2009

Designing Networks for Innovation

Paul L. Laskowski. Designing Networks for Innovation. Ph.D. dissertation. Advisor: John Chuang. University of California, Berkeley. 2009.

Abstract

The last decades have seen tremendous growth and transformation in the Internet's commercial landscape. Underneath this success, however, the underlying network architecture has shown a marked resistance to change; it is now described as stagnant and ossified. Numerous design proposals have been developed by researchers, implemented in code, and written right into the routers and end-systems of the network, only to languish as network operators fail to activate them on a large scale. This has spawned a deep pessimism in the network research community, which has adapted over time by favoring increasingly incremental research.

Resolving this resistance to evolution will require an array of reforms spanning the technical infrastructure, the system of contracts between providers, and the governing legal regime. These high-level dimensions are closely interconnected, and changes along one axis may yield adverse results unless paired with specific changes in other dimensions. A comprehensive, top-down approach can highlight interdependencies among design choices, building a high-level conceptual map of the network design space, and identifying beneficial responses.

An emerging technique in economics describes technological progress with an ideas model of innovation, and may form a sound basis for an investigation of network evolution. This literature features an explicit separation between a process of idea generation, and decisions by firms as to whether to invest in those ideas. This is well-suited to describing the Internet's resistance to evolution, since the creation of new ideas appears as vibrant as ever; it is only in the investment decisions of ISPs that innovation stumbles. Explaining this disconnect requires a new array of modeling techniques, particularly emphasizing network topology as a critical input, along with route selection and contracting.

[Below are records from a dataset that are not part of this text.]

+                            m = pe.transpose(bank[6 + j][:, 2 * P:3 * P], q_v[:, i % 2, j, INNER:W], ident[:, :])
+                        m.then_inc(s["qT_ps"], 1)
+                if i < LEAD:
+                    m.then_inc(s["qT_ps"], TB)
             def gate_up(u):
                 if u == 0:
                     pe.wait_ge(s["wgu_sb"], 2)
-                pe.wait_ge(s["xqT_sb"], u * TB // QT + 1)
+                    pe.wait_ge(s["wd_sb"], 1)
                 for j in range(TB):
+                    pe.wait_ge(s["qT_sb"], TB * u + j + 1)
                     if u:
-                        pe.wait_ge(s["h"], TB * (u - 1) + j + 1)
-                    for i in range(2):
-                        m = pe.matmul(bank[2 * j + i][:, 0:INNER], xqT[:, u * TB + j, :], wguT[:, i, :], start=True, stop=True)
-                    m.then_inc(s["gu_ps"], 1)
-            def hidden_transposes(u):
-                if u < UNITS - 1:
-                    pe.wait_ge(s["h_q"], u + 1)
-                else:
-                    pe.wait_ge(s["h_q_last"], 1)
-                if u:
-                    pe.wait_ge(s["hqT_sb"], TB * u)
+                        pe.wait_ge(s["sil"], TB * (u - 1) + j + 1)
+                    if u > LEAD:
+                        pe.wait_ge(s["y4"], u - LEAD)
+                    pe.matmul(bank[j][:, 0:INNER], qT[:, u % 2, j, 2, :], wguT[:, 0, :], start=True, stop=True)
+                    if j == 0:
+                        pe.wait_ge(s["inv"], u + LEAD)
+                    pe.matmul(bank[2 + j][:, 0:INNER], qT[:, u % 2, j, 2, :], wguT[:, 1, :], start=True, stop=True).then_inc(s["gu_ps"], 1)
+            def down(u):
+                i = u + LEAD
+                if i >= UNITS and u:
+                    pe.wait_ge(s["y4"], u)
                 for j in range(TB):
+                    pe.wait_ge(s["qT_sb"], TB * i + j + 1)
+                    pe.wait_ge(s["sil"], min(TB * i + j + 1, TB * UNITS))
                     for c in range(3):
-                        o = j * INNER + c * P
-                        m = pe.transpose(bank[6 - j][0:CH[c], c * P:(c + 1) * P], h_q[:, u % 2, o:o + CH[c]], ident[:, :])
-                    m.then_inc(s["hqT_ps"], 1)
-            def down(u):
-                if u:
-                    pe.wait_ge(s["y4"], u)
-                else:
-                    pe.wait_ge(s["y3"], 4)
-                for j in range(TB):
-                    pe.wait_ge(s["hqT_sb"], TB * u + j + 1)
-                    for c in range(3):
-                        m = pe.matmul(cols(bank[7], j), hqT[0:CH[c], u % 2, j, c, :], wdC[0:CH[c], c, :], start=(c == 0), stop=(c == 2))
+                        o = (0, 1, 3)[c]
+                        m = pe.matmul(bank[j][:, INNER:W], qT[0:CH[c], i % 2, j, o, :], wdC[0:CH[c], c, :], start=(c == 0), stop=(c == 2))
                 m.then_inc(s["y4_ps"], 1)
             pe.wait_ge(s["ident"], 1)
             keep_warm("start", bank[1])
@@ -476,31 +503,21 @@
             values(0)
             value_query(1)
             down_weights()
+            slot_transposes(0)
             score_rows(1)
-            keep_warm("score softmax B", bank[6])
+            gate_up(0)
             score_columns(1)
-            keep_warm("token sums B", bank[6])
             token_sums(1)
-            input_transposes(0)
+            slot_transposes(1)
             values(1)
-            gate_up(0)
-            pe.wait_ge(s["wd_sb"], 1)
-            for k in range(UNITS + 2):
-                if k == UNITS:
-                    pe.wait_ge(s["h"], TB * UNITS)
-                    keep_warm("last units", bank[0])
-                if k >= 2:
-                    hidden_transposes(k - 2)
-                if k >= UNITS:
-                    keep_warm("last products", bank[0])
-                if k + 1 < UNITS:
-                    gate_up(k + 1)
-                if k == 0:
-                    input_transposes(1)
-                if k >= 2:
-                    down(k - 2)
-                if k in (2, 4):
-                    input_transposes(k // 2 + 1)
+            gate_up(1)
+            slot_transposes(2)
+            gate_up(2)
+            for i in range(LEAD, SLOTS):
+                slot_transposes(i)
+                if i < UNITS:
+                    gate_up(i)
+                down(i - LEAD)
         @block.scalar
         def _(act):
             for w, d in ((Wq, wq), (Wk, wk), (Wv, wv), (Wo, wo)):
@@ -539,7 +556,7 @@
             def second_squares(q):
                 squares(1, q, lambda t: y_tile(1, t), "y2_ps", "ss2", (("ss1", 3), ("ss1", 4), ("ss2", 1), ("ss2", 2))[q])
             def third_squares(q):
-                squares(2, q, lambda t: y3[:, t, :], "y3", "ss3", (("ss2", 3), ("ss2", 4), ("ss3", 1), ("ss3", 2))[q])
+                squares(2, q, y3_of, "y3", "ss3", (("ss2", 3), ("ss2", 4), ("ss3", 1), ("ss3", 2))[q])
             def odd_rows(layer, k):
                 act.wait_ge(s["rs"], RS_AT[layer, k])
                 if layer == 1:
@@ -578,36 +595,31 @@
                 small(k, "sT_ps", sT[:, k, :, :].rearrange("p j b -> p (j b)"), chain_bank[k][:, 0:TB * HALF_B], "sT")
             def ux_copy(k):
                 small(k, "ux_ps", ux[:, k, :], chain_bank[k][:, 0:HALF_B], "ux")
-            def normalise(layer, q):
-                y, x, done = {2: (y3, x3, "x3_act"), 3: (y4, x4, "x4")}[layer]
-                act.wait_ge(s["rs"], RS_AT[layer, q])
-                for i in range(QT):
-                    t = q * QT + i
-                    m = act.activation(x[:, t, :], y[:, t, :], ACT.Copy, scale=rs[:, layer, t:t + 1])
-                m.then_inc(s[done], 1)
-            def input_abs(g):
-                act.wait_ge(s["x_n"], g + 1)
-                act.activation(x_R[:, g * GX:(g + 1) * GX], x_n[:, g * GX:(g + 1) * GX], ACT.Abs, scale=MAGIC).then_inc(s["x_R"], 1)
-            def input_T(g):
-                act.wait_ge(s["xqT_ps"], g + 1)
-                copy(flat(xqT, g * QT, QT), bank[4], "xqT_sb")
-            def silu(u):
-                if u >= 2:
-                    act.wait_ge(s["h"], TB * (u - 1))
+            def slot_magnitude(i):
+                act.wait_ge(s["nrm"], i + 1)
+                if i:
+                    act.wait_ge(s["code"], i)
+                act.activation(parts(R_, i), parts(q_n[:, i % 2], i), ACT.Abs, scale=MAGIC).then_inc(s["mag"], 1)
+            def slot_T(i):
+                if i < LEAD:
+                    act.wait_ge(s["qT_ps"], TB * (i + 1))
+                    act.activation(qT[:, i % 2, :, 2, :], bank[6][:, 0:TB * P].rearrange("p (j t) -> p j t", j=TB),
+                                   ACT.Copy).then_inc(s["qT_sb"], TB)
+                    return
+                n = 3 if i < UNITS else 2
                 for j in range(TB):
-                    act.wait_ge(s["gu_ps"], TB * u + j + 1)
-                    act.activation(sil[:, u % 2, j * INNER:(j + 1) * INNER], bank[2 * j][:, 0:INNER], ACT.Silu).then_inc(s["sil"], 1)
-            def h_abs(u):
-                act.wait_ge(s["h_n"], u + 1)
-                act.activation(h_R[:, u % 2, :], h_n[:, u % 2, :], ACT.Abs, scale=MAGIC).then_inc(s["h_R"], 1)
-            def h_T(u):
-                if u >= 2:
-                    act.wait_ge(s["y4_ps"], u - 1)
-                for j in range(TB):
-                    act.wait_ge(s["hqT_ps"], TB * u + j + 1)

Developing such models, this dissertation characterizes four separate obstacles to network evolution: poor accountability, market concentration in access networks, traffic discrimination and other anticompetitive behaviors, and the end-to-end nature of many technologies. Attempts by researchers to enhance network competition can be divided into four high-level strategies: increased accountability, user empowerment, contract system revision, and virtualized testbeds. This work serves as an appraisal of these strategies and identifies specific uses--and combinations--that may enhance evolution.